StatsBase.jl
StatsBase.jl copied to clipboard
Throw an error for non-integer `FrequencyWeights`
Currently, it is possible to construct a set of FrequencyWeights with non-integer weights:
julia> FrequencyWeights([.5, .1])
2-element FrequencyWeights{Float64, Float64, Vector{Float64}}:
0.5
0.1
However, the definition of frequency weights only allows for integer-valued weights, and currently-implemented methods either assume that frequency weights are integer-valued and sum up to the sample size, or else check themselves that the weights are integer-valued. This creates a lot of duplicate checks and also increases the risk of an error if someone writes a method forgetting to check whether or not frequency weights are all integer-valued. I propose we move the error upstream so that attempting to construct FrequencyWeights with non-integer values throws an error, rather than throwing an error whenever a function is called on invalid weights.
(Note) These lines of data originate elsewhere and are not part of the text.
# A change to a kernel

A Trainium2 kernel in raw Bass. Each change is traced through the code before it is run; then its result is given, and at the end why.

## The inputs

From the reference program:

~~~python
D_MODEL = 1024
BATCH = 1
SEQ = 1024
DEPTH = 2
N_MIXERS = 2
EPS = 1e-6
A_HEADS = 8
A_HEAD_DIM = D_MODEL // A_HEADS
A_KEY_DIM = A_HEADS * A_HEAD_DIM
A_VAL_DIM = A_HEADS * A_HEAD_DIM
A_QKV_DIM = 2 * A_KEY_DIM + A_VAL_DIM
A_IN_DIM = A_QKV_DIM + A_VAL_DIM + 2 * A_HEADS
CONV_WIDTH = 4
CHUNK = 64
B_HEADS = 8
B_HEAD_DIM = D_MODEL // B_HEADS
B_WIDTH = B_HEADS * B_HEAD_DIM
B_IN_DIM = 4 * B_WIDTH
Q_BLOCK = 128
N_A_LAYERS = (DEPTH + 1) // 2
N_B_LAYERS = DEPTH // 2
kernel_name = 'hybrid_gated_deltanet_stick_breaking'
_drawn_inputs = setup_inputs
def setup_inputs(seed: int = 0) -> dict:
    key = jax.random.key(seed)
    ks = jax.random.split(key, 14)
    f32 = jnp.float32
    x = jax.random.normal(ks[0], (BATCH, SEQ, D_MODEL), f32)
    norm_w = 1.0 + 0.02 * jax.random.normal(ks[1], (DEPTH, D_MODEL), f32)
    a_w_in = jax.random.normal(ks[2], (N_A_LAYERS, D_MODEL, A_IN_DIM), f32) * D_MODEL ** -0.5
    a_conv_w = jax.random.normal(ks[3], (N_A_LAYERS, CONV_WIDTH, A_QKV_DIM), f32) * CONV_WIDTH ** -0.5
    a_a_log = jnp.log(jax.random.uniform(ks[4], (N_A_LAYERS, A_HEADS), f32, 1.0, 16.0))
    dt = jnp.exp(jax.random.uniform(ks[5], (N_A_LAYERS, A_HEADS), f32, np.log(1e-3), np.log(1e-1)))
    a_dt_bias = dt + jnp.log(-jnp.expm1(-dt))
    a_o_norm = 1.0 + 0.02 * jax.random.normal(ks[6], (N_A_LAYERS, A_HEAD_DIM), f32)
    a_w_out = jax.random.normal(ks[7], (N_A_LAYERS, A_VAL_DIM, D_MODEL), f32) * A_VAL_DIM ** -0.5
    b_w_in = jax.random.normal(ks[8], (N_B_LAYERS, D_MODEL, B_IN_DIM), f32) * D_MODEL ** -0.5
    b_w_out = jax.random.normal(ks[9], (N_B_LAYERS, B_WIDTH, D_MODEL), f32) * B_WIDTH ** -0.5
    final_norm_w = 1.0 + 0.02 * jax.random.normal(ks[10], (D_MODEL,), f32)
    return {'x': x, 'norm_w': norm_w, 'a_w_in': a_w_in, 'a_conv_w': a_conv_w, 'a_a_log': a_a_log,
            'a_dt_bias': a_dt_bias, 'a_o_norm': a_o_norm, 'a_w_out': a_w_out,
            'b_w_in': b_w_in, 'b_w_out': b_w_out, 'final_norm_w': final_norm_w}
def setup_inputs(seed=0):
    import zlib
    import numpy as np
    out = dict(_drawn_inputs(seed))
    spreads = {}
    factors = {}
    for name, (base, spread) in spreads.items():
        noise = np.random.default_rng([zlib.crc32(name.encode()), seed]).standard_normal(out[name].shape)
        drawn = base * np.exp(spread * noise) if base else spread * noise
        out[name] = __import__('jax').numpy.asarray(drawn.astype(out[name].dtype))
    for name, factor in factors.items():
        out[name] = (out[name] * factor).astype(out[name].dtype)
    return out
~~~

AFAIK all definitions for frequency weights generalize perfectly to non-integer weights. The only place where we check that weights are integers is in quantile, right? See https://github.com/JuliaStats/StatsBase.jl/pull/436.
I guess we could add a check, but throwing an error would be breaking so it has to wait the next breaking release. We could add a check argument though, keeping it to false for now.
AFAIK all definitions for frequency weights generalize perfectly to non-integer weights. The only place where we check that weights are integers is in
quantile, right? See #436.
I think that's the only place where we check that, but we implicitly assume the frequency weights are counts (rather than proportions): all code for FrequencyWeights assumes that sum(weights) is equal to the sample size at the moment.
(To be clear, my proposal is to check that all the weights are integers, not that all of them are Int. This allows for things like representing large integers as floats.)